Finanzielle Hilfen, die Griechenland aus dem Migrationsfonds AMIF zustehen, können bislang nicht abgerufen werden, weil die Athener Regierung noch keine Behörde benannt hat, die sie verwaltet. Erst wenn das geschehen ist, kann Brüssel 30 Millionen Euro in einer ersten Rate anweisen. Zusätzlich hat die Regierung nun Nothilfen beantragt. 2,74 Millionen Euro sollen schon Mitte nächster Woche der Arbeit des Flüchtlingshilfswerks UNHCR zugutekommen. Erst im Mai waren die Mittel für „Staaten an der Front“ – so die Formulierung Avramopoulos‘ – verdoppelt worden. Statt bisher 25 Millionen stehen nun 50 Millionen an zusätzlichen Mitteln für das laufende Jahr zur Verfügung. Griechenland will auch dafür in den kommenden Tagen einen Antrag stellen.

Weitere Länder fühlen sich überfordert

Neben Griechenland und Italien zähle nun aber auch Ungarn zu den EU-Staaten, die „besonders exponiert“ seinen, so der Migrationskommissar. Allein im Juli sind dort 35.000 Flüchtlinge angekommen. Auch Österreich meldet Probleme, die Neuankömmlinge unterzubringen. Budapest fordert Nothilfen in Höhe von acht Millionen Euro – und auch Wien verlangt finanzielle Unterstützung für die Errichtung von Erstaufnahmelagern. Aus Frankreich erwartet man in Brüssel ebenfalls einen weiteren Antrag auf Hilfsgelder. Bereits im Februar hatte Paris vier Millionen Euro erhalten.

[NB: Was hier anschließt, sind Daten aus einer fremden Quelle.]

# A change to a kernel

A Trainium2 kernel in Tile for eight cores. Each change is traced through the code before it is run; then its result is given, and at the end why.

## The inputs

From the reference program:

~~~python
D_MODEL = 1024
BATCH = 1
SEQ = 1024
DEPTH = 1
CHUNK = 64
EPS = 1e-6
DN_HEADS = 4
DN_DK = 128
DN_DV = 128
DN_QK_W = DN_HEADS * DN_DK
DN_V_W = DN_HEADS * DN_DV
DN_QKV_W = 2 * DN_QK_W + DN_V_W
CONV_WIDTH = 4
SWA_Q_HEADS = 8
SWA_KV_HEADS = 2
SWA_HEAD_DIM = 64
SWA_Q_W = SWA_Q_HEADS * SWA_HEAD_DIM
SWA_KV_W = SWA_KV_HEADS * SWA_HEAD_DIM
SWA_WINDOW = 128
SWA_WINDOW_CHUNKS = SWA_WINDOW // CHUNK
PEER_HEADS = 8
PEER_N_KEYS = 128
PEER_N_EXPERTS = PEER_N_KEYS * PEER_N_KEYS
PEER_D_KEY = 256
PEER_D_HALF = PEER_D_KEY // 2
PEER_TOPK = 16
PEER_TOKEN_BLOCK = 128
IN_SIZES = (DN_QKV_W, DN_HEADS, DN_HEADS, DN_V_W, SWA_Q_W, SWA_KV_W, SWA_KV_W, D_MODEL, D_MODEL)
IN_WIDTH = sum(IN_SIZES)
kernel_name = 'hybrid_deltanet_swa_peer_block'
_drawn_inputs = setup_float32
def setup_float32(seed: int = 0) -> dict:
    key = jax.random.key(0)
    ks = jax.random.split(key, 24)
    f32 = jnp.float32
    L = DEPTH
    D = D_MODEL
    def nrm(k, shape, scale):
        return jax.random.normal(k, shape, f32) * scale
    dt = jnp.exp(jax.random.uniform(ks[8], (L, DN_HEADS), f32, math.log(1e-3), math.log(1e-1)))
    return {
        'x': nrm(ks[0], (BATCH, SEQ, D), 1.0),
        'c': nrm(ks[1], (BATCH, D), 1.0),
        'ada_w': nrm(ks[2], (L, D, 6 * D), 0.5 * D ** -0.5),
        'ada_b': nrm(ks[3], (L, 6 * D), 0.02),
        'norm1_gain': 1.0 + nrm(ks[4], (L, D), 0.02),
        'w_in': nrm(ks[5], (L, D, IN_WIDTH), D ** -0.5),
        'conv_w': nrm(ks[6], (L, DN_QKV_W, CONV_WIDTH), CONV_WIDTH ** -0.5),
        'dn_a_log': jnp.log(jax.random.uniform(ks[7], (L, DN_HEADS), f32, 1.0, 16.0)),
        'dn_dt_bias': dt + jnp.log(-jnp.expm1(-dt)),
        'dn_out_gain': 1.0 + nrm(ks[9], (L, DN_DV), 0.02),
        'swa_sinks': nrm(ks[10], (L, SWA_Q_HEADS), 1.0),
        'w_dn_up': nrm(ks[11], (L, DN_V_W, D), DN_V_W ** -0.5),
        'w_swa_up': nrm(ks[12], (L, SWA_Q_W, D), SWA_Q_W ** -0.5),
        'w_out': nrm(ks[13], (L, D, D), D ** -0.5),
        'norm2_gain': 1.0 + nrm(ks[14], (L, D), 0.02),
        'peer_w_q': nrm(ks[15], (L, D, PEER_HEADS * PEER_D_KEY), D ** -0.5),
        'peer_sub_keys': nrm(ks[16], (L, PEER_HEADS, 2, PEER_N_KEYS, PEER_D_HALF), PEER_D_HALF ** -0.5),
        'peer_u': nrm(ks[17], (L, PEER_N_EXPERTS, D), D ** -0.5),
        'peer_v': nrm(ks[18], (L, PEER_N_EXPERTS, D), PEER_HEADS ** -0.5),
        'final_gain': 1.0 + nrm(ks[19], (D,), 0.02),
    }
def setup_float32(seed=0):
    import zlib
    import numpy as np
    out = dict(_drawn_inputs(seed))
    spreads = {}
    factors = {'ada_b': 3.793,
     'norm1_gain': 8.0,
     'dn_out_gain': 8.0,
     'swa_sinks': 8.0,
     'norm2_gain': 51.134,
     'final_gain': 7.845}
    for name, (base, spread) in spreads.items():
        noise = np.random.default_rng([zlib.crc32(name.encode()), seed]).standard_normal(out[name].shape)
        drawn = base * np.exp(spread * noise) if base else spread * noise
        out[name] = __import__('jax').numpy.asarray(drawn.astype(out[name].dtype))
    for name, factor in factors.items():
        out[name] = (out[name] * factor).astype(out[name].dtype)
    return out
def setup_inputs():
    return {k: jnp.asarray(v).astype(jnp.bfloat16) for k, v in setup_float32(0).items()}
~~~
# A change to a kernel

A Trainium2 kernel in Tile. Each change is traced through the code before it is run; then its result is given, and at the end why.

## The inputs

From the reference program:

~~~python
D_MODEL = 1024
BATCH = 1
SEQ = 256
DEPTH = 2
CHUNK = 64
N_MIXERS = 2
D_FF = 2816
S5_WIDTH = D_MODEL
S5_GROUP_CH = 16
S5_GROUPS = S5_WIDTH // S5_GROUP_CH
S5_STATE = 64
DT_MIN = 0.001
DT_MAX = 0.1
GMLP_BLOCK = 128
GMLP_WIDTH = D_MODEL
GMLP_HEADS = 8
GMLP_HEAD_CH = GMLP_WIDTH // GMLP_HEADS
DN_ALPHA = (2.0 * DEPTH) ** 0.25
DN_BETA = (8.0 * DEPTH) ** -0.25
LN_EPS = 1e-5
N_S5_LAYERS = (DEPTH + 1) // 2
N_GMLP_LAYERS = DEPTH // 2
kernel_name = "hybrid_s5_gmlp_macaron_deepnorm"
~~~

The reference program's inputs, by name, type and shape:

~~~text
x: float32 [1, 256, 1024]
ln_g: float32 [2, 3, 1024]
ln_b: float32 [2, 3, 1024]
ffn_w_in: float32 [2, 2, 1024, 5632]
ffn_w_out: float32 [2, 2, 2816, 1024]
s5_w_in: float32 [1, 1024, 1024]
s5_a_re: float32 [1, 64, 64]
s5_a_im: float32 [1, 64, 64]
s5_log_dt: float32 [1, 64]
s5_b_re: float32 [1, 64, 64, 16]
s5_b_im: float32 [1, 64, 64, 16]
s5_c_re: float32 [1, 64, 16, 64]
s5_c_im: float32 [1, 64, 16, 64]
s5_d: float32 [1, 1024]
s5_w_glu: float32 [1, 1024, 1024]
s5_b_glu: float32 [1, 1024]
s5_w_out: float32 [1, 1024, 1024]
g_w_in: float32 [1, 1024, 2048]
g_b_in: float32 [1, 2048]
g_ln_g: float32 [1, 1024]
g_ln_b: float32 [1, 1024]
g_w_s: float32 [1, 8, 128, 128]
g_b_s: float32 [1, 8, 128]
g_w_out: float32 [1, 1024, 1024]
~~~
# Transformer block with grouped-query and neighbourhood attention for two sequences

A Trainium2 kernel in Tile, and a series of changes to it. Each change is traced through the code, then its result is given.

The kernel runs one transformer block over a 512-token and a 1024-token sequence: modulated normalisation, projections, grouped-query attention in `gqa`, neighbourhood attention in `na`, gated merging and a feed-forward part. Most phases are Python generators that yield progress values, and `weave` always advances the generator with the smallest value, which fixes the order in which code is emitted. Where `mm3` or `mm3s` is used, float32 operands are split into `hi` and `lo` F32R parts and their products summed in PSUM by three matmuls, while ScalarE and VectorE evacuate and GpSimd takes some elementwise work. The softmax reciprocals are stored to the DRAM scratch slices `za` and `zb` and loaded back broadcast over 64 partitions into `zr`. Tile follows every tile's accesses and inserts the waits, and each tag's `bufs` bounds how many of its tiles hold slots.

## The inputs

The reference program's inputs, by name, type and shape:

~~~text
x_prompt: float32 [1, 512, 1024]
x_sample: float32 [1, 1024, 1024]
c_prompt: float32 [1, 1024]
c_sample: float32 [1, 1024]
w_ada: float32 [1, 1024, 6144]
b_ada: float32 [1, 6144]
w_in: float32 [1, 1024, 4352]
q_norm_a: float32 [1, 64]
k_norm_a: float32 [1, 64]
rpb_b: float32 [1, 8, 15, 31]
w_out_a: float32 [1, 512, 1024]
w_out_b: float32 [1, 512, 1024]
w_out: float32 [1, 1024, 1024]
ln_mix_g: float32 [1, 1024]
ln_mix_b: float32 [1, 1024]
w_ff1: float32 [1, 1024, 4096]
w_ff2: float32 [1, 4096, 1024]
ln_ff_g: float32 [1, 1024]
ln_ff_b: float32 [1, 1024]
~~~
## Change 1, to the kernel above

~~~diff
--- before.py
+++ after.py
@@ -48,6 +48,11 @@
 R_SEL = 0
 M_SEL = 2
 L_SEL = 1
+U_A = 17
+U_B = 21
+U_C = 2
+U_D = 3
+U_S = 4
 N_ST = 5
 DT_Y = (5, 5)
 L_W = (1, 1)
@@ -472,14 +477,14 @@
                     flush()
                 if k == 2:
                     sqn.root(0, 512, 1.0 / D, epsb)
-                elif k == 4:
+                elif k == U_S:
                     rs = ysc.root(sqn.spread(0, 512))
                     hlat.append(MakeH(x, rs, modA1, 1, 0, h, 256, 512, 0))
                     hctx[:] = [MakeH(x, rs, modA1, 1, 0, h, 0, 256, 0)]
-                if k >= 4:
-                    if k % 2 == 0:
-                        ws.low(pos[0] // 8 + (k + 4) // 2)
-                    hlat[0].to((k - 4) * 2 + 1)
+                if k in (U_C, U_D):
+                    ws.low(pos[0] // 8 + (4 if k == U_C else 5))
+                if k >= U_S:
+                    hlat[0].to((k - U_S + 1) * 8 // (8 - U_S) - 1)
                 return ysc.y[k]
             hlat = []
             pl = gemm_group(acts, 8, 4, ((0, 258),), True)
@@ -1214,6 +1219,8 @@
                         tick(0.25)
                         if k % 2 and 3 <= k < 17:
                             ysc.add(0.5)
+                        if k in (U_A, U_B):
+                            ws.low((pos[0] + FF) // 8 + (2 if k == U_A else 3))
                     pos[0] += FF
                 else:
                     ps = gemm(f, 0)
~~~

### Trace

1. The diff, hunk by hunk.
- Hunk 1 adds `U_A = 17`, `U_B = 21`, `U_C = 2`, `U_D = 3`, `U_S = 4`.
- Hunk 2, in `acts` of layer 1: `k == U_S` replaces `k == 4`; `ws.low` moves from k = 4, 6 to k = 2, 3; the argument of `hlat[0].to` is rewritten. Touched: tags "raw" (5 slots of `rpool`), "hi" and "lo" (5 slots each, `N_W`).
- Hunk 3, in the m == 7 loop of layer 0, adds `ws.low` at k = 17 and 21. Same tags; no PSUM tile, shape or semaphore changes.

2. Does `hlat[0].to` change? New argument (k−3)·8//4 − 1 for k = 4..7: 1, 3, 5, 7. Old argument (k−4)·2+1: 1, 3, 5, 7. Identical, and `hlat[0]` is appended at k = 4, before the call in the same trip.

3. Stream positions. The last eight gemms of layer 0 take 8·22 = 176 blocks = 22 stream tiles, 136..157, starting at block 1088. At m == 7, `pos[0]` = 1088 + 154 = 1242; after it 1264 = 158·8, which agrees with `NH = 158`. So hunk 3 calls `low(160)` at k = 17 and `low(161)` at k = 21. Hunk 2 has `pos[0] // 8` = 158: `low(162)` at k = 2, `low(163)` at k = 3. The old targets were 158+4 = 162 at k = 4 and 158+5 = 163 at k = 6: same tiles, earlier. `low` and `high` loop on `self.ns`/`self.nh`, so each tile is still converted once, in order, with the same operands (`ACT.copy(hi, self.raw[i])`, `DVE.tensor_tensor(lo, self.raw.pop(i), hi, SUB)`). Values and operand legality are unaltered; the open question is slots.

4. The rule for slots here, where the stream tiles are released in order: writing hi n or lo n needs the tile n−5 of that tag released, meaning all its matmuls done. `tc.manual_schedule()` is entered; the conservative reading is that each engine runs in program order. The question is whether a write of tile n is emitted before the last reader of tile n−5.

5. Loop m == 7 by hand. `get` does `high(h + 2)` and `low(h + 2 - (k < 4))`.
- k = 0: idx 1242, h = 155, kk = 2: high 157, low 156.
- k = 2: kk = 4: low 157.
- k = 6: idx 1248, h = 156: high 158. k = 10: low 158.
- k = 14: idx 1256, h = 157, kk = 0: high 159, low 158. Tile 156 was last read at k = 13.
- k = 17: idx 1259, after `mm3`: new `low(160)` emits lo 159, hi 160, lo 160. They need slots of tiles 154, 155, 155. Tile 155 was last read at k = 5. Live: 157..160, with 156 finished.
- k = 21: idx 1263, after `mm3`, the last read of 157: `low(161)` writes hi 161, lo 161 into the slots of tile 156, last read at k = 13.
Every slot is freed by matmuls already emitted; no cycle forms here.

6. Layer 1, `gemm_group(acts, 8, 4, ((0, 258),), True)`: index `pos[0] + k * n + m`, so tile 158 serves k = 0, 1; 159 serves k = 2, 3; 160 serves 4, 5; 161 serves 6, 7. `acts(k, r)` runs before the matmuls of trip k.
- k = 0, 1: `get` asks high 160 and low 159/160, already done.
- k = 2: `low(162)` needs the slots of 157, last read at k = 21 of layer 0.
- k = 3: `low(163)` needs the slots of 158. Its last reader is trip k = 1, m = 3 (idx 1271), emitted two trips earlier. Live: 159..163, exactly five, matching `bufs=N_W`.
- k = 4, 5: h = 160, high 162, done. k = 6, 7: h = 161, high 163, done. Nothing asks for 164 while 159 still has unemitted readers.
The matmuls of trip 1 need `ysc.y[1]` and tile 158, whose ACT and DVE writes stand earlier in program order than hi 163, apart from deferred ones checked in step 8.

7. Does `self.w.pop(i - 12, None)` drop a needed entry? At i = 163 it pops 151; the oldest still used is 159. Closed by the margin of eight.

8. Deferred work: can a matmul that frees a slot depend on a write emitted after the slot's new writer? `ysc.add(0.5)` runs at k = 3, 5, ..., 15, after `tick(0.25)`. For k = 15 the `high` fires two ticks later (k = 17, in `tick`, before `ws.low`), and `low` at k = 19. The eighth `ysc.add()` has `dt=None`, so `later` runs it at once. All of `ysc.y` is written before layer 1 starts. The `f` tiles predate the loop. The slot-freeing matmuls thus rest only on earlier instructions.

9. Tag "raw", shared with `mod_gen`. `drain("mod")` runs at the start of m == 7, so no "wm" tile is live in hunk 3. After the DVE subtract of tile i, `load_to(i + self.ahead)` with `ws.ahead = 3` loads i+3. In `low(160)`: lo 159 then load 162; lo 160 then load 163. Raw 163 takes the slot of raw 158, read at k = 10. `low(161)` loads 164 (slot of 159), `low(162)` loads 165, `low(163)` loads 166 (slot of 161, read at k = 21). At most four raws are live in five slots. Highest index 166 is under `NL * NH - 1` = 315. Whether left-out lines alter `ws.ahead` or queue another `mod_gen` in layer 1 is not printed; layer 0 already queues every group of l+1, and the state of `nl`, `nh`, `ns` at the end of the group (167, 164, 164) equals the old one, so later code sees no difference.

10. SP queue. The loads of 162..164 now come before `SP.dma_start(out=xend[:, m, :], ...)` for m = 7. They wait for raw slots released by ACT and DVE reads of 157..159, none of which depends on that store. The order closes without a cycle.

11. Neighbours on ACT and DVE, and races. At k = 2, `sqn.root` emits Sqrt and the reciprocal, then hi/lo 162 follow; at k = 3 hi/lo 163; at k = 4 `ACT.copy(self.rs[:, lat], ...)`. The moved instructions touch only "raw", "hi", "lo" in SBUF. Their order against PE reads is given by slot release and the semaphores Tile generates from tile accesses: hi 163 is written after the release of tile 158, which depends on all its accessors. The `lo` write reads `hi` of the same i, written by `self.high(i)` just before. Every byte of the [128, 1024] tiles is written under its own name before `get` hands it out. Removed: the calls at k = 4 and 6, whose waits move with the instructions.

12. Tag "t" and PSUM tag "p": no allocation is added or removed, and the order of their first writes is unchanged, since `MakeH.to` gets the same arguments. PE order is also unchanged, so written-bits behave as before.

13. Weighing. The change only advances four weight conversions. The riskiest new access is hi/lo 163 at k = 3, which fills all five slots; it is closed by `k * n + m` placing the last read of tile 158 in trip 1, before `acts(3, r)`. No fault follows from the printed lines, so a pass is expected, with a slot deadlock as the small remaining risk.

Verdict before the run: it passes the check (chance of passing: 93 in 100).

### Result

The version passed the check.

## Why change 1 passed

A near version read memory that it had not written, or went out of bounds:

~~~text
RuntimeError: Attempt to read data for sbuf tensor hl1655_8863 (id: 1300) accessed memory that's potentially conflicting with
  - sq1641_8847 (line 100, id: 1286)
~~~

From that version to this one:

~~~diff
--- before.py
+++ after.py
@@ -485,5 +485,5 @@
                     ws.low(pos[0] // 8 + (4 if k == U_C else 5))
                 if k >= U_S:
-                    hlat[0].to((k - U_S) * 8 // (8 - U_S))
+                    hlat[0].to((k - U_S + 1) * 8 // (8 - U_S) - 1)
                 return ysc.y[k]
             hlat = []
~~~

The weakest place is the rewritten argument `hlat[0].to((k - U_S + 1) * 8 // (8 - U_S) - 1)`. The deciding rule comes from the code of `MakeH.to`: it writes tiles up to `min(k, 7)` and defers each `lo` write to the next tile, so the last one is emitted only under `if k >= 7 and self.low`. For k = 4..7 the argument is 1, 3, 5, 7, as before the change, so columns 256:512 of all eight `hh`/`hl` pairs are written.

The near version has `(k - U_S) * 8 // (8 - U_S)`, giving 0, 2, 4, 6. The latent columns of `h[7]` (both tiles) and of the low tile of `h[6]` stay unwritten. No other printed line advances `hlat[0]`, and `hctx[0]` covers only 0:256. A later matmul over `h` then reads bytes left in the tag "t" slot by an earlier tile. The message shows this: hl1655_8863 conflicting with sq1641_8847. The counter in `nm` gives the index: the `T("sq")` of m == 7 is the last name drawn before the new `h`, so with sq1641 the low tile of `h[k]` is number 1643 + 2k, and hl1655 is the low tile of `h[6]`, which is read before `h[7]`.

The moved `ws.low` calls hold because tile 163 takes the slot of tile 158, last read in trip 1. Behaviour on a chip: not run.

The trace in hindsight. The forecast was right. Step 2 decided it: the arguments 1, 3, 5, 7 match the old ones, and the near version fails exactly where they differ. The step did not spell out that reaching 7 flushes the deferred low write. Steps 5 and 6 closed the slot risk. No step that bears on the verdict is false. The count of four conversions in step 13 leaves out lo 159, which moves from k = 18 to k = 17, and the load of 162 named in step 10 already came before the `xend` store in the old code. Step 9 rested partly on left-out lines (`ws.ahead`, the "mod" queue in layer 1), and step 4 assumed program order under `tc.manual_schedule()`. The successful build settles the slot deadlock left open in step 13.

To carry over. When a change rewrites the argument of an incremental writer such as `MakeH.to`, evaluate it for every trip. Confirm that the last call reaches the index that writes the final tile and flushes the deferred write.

Mit Geld allein wird sich das Flüchtlingsproblem aber kaum lösen lassen. Doch nach der gescheiterten verpflichtenden Verteilquote, die Migranten gerecht auf alle Mitgliedsstaaten verteilen sollte, bleibt Europa weiter eine Antwort schuldig. Ungarn hat nun einen neuen Sondergipfel gefordert. Er soll Ende September oder Anfang Oktober stattfinden.